Dossier : IMM-3589-99

Référence neutre : 2001 CFPI 520

ENTRE :

                                       MILOSAVA LECIC

                                                                                          demanderesse

                                                    - et -

LE MINISTRE DE LA CITOYENNETÉ ET DE L'IMMIGRATION

                                                                                                  défendeur

                          MOTIFS DE L'ORDONNANCE

MONSIEUR LE JUGE MacKAY

[1]    La demanderesse sollicite le contrôle judiciaire et l'annulation d'une décision de la Section du statut de réfugié (le tribunal), datée du 6 juillet 1999, selon laquelle la demanderesse n'était pas une réfugiée au sens de la Convention.

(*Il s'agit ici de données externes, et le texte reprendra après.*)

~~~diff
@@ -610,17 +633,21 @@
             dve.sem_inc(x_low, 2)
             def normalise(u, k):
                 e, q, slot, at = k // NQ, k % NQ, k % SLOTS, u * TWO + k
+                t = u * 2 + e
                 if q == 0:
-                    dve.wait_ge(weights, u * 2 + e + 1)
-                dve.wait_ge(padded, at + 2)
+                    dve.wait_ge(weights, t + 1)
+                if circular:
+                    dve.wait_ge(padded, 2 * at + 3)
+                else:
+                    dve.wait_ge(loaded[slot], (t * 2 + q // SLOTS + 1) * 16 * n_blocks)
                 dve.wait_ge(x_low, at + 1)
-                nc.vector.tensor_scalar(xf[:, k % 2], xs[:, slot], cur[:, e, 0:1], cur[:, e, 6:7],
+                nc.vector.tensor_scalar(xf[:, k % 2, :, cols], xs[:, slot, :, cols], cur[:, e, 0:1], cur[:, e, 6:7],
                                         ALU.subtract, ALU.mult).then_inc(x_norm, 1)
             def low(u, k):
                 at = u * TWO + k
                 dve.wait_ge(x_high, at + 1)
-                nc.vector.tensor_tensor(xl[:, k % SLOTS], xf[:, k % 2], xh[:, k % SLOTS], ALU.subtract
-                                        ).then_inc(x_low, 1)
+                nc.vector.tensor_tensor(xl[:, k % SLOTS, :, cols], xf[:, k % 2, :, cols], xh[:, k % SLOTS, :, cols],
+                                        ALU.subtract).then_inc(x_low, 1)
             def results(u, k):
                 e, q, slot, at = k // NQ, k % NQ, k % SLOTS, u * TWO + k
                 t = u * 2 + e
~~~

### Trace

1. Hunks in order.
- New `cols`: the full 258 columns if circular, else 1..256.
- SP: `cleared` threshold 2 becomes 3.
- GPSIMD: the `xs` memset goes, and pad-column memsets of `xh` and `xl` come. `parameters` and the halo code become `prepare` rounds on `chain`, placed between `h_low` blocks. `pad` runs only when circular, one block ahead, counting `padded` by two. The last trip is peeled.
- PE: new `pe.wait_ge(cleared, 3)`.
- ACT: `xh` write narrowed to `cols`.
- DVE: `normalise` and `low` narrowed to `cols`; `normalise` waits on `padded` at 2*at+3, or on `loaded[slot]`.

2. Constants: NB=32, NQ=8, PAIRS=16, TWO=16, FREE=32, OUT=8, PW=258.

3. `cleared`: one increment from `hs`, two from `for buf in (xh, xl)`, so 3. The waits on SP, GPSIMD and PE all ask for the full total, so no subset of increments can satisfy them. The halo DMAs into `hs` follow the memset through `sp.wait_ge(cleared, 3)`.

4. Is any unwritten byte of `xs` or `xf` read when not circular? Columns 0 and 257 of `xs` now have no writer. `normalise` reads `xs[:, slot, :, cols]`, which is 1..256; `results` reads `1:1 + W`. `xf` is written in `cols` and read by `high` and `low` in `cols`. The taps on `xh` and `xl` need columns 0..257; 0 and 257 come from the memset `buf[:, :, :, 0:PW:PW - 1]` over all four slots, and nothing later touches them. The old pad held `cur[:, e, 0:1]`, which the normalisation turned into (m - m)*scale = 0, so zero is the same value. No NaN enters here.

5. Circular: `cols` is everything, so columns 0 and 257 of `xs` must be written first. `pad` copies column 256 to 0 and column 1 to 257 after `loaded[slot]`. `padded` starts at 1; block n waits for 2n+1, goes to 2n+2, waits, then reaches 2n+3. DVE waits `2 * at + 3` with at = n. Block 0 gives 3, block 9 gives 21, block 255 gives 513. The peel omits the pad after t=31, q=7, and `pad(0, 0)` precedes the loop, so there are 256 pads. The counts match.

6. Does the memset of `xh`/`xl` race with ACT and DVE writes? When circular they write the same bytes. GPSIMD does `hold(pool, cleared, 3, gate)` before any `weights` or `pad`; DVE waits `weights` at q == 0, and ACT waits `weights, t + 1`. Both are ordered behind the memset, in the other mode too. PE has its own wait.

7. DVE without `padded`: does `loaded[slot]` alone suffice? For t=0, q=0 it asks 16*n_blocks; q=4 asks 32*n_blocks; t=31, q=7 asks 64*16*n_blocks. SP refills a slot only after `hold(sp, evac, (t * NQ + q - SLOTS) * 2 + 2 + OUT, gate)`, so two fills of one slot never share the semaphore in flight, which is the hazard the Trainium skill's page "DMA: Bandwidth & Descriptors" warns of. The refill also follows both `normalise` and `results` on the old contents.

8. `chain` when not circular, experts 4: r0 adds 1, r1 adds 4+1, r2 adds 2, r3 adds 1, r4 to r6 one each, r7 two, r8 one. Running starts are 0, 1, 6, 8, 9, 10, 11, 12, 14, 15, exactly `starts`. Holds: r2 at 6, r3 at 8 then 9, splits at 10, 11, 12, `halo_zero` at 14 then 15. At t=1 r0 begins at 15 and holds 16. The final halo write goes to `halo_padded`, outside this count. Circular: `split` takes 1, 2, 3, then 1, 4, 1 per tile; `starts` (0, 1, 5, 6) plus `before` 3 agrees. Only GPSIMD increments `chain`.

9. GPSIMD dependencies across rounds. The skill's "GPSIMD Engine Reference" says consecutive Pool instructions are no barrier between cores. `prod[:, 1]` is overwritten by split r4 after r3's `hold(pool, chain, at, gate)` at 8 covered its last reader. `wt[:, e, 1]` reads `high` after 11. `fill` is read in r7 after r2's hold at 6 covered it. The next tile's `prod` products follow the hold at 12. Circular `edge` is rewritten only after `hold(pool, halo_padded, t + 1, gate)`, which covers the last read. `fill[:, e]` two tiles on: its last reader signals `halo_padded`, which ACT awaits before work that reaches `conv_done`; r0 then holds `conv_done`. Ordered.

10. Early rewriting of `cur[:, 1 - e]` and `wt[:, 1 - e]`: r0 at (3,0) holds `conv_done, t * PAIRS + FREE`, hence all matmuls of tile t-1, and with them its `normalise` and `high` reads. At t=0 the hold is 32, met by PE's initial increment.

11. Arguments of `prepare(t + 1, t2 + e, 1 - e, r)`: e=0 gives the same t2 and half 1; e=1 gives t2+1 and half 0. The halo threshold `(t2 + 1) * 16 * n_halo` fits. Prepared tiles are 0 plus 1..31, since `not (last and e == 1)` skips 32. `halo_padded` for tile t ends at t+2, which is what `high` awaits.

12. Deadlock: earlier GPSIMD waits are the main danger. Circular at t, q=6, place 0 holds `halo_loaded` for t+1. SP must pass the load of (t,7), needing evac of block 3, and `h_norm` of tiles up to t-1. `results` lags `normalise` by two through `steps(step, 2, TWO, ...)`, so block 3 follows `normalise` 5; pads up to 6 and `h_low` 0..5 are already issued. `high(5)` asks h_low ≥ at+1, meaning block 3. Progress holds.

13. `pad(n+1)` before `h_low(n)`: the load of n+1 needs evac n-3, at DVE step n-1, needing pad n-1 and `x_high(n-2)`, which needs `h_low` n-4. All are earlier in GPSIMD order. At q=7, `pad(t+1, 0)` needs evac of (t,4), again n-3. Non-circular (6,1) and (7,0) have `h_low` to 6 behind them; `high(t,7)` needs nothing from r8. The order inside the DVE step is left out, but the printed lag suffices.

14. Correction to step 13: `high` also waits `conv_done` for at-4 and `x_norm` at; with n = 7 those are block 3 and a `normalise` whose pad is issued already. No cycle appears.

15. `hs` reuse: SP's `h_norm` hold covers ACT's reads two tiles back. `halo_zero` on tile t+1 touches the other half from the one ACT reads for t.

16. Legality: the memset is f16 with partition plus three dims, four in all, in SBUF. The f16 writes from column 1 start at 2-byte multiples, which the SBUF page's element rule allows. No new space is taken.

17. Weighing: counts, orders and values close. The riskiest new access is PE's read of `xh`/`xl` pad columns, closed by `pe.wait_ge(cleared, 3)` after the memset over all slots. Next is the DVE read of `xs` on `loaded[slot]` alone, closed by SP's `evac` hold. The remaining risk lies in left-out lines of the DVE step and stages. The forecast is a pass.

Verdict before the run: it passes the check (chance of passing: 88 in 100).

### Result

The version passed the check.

[2]    La demanderesse, Mme Lecic, est née en 1947 en Serbie, qui faisait alors partie de la Yougoslavie. En 1952, elle a déménagé avec sa famille à Sarajevo où elle est allée à l'école, puis à l'université, et où elle s'est mariée et a divorcé. Lorsque la guerre a éclaté en Bosnie en 1992, elle a déménagé avec sa famille, c'est-à-dire son père et sa soeur, en Serbie où ils ont obtenu le statut de réfugiés. Selon son témoignage, ils étaient traités comme des réfugiés, vivaient dans des camps de réfugiés, bénéficiaient du soutien minimal de l'État et n'avaient pas le droit de voter ni de circuler librement.

[3]    En 1996, sous l'égide du HCNUR, elle s'est rendue à Sarajevo en espérant pouvoir racheter l'appartement que sa famille possédait auparavant, mais n'y étant pas parvenue, elle est retournée en Serbie où elle est demeurée jusqu'en 1998.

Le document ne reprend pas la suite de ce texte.